Suisse Neutralité
Initiative sur la neutralité : un comité interpartis demande son rejet
Un comité réunissant le PLR, le Centre, les Vert'libéraux, le PS et les Verts s'oppose à l'initiative sur la neutralité, soumise au vote le 27 septembre. Selon ses opposants, le texte limiterait la marge de manœuvre de la Suisse en politique étrangère et mettrait en péril la sécurité du pays.
Un comité interpartis réunissant le PLR, le Centre, les Vert'libéraux, le PS et les Verts s'oppose à l'initiative sur la neutralité, soumise au vote le 27 septembre. Le texte est porté par Pro Suisse et par certains représentants de l'UDC. Selon le comité, l'initiative limiterait la marge de manœuvre de la Suisse en politique étrangère et mettrait en péril la sécurité du pays.
L'initiative demande d'inscrire dans la Constitution une définition de la neutralité. La Suisse ne pourrait adhérer à aucune alliance militaire ou de défense, sauf en cas d'attaque directe contre le pays. La Confédération devrait en outre renoncer aux sanctions contre des États belligérants, à moins qu'elles ne soient décidées par l'ONU. Une mesure telle que celle adoptée contre la Russie après l'invasion de l'Ukraine ne serait plus possible à l'avenir, sauf avec l'aval des Nations Unies.

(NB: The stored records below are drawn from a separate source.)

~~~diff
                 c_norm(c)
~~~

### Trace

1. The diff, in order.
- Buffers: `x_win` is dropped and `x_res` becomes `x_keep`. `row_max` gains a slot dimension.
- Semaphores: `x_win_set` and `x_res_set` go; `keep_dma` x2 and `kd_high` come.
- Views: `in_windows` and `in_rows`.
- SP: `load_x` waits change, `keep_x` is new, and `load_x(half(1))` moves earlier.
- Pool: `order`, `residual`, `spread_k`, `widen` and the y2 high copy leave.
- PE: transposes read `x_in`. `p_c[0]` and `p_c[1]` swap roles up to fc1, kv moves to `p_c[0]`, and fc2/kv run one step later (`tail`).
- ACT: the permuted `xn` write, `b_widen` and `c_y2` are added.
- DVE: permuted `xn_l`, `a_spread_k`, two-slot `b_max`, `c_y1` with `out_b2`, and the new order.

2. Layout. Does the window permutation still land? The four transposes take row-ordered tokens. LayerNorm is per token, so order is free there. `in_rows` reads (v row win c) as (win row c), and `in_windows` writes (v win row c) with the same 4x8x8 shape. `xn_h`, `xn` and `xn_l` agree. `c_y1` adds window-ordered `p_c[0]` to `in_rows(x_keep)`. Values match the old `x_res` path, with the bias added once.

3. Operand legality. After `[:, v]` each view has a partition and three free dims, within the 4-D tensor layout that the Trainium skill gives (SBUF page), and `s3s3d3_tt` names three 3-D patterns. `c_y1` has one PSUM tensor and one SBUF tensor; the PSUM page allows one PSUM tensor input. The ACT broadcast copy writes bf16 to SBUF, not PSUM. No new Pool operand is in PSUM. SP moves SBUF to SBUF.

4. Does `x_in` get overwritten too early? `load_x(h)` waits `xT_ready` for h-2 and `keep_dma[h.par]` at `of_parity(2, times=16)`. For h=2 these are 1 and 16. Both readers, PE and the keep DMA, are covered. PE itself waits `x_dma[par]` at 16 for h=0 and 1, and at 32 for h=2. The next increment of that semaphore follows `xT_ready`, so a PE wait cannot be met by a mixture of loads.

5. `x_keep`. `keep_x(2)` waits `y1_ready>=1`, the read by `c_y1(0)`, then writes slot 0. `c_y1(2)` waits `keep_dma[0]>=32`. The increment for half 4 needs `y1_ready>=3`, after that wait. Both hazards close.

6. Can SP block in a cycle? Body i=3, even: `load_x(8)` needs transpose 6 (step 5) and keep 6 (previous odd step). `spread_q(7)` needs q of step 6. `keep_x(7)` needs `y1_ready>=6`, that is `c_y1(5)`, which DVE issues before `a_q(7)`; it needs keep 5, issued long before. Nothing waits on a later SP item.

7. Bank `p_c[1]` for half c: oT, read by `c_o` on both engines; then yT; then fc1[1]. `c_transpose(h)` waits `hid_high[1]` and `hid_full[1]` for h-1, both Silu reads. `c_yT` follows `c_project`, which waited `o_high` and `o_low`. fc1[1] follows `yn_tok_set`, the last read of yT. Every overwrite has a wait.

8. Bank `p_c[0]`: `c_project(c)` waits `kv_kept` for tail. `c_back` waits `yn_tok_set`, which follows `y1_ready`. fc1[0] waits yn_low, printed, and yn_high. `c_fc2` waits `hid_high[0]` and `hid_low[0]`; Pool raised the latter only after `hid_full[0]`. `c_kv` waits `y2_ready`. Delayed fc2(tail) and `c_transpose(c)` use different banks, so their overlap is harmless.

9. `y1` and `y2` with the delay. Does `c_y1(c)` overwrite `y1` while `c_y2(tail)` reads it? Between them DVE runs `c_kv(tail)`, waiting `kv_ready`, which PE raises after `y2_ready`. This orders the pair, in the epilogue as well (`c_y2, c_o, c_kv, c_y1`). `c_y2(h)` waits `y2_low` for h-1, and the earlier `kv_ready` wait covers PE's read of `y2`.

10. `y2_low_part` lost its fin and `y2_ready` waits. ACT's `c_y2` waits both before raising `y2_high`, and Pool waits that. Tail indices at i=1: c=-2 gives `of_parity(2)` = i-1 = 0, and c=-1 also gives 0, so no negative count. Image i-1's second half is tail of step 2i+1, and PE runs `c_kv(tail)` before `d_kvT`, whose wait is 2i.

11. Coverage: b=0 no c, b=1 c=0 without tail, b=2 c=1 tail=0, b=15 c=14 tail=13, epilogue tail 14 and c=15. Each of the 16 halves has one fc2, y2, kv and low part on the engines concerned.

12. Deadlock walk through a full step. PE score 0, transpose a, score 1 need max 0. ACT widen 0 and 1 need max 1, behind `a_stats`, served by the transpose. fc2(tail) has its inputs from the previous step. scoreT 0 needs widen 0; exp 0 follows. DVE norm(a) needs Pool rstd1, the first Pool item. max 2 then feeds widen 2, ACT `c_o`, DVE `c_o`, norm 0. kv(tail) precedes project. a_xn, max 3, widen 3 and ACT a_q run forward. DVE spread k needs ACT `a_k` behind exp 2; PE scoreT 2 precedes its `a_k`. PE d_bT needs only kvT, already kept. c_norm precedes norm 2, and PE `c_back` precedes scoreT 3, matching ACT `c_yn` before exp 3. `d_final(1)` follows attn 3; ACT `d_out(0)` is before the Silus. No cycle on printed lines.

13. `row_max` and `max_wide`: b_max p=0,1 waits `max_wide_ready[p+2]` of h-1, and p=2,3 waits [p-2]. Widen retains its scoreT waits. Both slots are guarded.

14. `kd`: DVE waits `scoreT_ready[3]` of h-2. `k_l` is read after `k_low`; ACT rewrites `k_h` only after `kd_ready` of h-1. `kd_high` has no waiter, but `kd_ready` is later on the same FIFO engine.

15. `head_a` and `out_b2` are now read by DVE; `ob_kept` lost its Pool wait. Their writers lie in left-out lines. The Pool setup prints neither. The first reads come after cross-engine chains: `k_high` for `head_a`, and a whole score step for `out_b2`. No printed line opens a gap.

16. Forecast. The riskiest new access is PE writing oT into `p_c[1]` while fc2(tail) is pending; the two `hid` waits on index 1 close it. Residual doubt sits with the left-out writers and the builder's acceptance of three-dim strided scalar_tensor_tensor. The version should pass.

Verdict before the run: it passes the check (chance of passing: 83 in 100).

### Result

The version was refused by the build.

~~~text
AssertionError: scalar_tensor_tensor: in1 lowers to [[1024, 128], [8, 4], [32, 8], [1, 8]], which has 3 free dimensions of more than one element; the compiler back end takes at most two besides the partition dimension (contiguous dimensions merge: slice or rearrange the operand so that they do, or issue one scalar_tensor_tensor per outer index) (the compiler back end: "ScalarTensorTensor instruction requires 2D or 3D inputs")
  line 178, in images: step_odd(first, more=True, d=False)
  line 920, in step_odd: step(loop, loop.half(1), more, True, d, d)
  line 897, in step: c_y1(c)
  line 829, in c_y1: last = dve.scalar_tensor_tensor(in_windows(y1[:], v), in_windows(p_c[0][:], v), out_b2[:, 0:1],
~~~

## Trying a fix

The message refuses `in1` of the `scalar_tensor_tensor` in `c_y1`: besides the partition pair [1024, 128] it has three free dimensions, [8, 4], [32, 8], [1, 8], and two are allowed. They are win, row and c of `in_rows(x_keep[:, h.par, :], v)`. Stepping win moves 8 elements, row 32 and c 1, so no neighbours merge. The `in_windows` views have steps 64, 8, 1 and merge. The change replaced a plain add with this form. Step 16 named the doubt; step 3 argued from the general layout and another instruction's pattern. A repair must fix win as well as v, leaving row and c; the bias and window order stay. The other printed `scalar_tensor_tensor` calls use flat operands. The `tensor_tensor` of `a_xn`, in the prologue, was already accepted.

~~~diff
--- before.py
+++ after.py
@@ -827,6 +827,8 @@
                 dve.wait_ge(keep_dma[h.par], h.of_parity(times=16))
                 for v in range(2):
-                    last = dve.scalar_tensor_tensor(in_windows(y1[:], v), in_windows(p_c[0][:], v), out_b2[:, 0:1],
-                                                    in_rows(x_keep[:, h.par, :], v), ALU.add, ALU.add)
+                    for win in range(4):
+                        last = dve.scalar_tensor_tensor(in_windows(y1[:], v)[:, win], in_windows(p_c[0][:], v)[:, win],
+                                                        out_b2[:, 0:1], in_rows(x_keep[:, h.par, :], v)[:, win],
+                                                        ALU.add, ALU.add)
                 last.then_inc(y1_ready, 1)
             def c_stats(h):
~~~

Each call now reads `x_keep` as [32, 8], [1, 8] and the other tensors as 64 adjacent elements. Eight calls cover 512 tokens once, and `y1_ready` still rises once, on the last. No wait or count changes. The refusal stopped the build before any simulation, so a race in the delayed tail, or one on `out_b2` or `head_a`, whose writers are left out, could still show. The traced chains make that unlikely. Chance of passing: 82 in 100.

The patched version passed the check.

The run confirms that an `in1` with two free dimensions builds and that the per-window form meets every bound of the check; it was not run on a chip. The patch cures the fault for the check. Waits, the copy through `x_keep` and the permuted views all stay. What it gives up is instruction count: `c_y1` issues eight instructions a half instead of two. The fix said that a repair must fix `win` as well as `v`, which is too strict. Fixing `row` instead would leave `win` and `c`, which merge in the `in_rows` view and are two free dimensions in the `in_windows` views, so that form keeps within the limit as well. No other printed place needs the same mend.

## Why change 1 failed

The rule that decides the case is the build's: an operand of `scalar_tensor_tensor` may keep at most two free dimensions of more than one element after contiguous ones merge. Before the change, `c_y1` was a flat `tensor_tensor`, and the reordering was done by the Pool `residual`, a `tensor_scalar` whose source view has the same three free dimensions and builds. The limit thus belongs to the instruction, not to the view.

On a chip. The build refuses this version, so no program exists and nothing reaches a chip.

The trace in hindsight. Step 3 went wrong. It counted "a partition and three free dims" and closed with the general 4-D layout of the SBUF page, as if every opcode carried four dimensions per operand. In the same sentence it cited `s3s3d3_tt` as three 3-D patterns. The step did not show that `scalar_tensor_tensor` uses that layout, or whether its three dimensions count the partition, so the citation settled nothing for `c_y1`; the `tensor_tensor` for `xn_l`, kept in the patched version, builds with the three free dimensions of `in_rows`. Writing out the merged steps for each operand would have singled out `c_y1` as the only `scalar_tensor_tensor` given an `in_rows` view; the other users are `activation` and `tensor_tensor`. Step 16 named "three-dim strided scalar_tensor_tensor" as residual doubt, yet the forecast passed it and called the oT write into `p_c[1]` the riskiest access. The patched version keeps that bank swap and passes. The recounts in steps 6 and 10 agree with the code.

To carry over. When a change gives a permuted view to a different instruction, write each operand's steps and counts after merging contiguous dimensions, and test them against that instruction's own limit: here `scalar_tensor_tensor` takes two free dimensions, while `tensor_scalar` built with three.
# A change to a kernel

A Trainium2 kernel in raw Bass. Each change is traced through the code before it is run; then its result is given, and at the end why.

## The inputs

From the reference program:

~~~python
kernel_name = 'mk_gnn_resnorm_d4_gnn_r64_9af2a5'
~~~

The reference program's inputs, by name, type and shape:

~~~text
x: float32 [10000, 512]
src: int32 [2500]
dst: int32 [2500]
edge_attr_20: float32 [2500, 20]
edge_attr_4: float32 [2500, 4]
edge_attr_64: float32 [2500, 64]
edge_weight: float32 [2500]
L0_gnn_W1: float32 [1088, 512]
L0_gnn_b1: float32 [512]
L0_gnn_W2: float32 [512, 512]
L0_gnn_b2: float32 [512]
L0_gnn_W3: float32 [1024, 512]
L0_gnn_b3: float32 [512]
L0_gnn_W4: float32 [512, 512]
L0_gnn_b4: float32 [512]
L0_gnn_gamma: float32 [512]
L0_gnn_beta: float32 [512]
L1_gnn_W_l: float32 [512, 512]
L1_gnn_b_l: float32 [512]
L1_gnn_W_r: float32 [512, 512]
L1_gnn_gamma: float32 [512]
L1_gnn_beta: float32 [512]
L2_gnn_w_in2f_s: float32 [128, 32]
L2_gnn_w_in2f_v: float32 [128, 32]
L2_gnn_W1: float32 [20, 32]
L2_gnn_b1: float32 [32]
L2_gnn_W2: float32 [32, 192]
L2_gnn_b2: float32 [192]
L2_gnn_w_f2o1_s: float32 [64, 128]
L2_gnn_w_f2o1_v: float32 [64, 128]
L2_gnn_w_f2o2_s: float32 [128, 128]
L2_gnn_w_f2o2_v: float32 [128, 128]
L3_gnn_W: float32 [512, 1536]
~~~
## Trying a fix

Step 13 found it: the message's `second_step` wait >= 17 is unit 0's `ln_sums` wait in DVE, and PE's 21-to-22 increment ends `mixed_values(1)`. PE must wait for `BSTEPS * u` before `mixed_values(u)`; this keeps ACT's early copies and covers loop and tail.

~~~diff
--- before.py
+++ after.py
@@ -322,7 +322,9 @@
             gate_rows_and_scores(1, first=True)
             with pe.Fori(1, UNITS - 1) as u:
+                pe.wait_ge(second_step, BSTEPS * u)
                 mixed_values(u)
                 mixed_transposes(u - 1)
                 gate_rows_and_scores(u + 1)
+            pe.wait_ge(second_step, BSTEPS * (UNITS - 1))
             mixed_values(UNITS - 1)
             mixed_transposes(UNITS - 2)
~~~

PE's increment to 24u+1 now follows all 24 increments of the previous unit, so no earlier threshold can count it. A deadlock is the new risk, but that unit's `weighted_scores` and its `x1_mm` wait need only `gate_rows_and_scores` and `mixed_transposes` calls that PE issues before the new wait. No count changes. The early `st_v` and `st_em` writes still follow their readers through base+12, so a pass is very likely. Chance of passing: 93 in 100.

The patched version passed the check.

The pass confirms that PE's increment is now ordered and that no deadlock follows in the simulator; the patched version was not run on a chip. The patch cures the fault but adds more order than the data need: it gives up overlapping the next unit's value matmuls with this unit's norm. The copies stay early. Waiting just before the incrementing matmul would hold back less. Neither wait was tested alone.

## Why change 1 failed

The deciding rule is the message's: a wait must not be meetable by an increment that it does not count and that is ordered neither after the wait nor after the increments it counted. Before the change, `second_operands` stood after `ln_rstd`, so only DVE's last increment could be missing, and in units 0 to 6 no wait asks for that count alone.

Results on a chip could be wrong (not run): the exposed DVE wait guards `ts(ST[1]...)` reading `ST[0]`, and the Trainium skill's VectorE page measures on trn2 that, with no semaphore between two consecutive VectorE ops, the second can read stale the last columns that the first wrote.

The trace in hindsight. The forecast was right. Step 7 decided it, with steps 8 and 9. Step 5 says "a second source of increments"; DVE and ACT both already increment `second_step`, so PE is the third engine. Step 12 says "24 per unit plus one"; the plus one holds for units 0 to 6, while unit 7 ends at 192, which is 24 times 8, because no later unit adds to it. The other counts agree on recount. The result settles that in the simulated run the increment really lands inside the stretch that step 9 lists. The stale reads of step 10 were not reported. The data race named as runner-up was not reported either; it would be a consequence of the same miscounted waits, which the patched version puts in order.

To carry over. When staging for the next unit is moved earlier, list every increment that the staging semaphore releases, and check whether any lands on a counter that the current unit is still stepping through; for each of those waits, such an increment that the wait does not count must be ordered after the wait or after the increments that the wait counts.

Les conséquences pour la sécurité
Selon le comité interpartis, l'initiative réduirait la collaboration avec les partenaires internationaux. Les exercices conjoints, l'échange de connaissances spécialisées et la préparation à de nouvelles menaces, comme les cyberattaques, ne seraient possibles qu'en cas d'attaque imminente contre la Suisse. Le comité y voit une limite concrète à la capacité du pays de se préparer à temps.
Le conseiller national Cyril Aellen, du PLR, souligne que la capacité de défense doit être construite à l'avance : « Quando si verifica un'emergenza è troppo tardi per costruire la capacità di difesa » (Lorsqu'une urgence survient, il est trop tard pour construire une capacité de défense). Face à l'instabilité croissante en Europe, la Suisse ne peut pas se permettre, selon Aellen, d'affaiblir ses capacités de défense.
En faveur de l'initiative se rangent le comité d'initiative, formé de Pro Suisse et de représentants de l'UDC, le parti UDC dans son ensemble et le Parti suisse du travail. Contre le texte se sont exprimés en revanche le Conseil fédéral, le Parlement et le comité interpartis, qui réunit une large partie des forces politiques : du PS aux Verts et aux Vert'libéraux, en passant par le Centre jusqu'au PLR.